Ein drittes Zeugnis liefert eine Holsteinische Chronik von 1448, die eine Schlacht von 1404 gegen die Dithmarscher beschreibt. Der Ort der Schlacht wird als „Suderhamme“ bezeichnet und näher charakterisiert: Das Gebiet besaß eine starke Befestigung mit zwei oder drei Gräben und lag in sumpfigem Gelände mit dichtem Wald; durch dieses führte ein enger steinerner Weg. Diese Beschreibung zeigt deutlich, dass ham hier ein befestigtes, eingehegtes Gelände meint. Der Dithmarscher Chronist Johann Adolf Neocorus (16.-17. Jahrhundert) greift diese Darstellung später auf und erklärt Suder-Hamme ausdrücklich als Landwehr mit mehreren Gräben und dichter Bewachsung, durch die ein schmaler Weg führte. Auch diese Erklärung bestätigt, dass ham ursprünglich eine Einfriedung oder Befestigung bezeichnete.

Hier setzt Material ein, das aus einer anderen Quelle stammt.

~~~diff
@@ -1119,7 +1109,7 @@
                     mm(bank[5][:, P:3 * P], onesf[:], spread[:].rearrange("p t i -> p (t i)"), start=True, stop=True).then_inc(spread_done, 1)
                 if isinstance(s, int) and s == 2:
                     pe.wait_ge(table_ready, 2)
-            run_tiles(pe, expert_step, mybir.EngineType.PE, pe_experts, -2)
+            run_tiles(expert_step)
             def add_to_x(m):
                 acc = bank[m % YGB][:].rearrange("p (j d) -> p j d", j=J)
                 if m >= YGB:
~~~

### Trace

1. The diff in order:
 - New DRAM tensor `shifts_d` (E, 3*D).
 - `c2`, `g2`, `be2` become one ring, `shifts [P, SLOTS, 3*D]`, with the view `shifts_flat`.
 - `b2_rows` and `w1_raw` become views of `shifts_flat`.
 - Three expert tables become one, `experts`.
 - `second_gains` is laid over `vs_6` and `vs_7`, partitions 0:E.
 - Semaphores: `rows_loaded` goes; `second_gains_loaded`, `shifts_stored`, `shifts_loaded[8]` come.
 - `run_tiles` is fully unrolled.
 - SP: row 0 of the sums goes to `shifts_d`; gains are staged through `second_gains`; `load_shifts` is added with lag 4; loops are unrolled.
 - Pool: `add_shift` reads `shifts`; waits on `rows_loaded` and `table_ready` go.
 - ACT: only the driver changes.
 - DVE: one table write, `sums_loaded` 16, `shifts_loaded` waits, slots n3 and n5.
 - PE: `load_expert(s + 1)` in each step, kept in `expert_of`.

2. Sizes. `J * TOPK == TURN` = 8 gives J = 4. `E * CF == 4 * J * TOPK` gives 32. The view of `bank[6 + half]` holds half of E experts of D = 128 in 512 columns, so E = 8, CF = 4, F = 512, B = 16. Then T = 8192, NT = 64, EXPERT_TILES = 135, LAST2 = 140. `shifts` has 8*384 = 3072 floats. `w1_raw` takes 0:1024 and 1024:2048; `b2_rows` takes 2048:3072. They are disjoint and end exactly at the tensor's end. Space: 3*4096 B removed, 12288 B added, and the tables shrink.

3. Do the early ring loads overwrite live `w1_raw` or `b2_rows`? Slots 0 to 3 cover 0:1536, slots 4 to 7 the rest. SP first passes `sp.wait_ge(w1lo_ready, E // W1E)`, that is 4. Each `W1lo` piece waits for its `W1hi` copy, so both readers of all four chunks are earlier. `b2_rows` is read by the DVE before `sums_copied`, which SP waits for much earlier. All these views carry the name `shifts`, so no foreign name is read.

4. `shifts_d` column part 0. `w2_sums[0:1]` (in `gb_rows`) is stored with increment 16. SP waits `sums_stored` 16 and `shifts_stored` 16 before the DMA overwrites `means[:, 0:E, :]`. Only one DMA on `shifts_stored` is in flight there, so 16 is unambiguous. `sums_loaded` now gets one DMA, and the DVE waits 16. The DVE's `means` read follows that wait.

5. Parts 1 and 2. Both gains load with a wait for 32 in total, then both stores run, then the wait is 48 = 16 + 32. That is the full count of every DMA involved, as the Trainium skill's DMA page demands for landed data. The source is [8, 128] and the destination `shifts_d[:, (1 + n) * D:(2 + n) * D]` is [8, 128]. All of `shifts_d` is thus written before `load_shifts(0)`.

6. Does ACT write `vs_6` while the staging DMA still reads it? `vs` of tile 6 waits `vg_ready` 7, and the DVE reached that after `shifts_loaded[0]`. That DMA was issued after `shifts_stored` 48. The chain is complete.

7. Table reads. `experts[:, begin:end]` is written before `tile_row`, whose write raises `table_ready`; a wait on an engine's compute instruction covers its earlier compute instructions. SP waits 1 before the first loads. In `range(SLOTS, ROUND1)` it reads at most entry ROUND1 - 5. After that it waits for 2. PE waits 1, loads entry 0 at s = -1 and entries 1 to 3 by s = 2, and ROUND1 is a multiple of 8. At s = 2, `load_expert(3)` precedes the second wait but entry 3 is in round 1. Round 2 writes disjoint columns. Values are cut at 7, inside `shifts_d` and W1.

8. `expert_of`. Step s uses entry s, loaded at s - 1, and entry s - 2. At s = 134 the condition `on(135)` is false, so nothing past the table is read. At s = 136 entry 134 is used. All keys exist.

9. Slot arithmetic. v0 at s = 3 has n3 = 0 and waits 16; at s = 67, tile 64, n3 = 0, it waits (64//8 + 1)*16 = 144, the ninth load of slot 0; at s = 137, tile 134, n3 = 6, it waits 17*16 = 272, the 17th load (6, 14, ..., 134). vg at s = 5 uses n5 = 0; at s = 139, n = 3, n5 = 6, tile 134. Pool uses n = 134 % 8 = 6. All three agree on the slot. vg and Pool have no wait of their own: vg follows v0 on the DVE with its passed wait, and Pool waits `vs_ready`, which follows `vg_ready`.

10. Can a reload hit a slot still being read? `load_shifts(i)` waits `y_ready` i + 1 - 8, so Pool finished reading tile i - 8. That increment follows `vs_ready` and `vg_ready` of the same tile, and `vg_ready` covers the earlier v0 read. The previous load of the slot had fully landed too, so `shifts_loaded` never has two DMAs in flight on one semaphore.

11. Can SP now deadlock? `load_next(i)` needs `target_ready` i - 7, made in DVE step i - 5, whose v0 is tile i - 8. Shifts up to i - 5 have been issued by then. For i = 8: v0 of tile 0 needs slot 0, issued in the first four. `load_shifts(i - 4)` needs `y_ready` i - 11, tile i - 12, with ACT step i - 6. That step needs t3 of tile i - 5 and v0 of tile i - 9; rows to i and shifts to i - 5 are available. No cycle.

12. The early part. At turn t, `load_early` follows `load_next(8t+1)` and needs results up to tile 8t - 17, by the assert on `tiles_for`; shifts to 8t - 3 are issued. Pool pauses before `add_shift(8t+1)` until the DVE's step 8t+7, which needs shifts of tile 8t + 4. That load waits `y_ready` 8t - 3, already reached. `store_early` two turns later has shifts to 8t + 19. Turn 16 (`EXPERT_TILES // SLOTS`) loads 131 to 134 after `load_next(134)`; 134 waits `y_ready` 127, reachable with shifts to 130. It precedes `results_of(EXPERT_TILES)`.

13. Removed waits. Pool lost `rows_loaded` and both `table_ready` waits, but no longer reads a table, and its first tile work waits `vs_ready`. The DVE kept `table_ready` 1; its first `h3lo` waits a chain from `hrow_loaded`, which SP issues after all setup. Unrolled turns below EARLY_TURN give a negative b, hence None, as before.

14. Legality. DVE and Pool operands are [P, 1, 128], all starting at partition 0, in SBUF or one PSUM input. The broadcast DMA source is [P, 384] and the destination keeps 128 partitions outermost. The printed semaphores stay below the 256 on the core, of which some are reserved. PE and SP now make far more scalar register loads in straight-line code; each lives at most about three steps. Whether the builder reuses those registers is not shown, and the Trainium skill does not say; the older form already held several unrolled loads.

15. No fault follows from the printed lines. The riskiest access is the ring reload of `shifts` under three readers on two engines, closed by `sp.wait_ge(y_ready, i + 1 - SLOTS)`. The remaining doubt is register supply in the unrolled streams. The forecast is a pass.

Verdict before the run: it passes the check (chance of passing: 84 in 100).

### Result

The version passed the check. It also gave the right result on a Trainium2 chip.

Eine doppelt gesicherte Festung

Hamburg, im 9. Jahrhundert als „Hammaburg“ belegt, ist also wörtlich weder eine ‚Wiesenburg‘ noch eine ‚Befestigung im Winkel zwischen Alster und Elbe‘, sondern eine ‚Wehranlage mit einem Zaun oder einer Einfriedung‘, eine ‚Zaun-Burg‘. Dass auch Burgen mit Planken-Zäunen umgeben wurden, berichtet Levold von Northof in der Mitte des 14. Jahrhunderts in seiner Chronik der Grafen von der Mark anlässlich der Errichtung der Burg Limburg an der Lenne in den dreißiger Jahren des 13. Jahrhunderts. Es wird erzählt, dass der Bauherr, Herzog Heinrich von Limburg, so viele Soldaten dort hatte, „quot tabule sive plante, quibus castrum firmabatur“, also ‚wie die Bretter oder Planken, mit denen die Burg abgesichert wurde’. Die Hammaburg, war also wohl eine doppelt gesicherte Festung.

Wenn der Ortsname Hamburg auch nichts mit Knie, Schenkel oder Schinken zu tun hat und die Stadt damit keine sprachliche Verbindung zu ‚ham & eggs“ aufweist, so ist sie aber doch Namengeberin des beliebten Hamburgers. Denn das Brötchen mit verschiedenen Belägen und würzigen Soßen, das heute vielfach auch nach seinen Hauptbestandteilen Cheese-, Chicken-, Fish-, Veggie-Burger oder allgemein nur kurz Burger genannt wird, hat seinen Namen ebenfalls nicht vom englischen Wort ham für ‚Schinken‘ erhalten, wie oft behauptet wird, sondern tatsächlich vom Namen der Stadt. Beim Hamburger handelt es sich ursprünglich um ein von einem Ortsnamen abgeleitetes Adjektiv vom Typ Frankfurter (Würstchen), Wiener (Schnitzel) oder Berliner (Krapfen). Beim Hamburger müsste man also eigentlich noch „Brötchen“ ergänzen.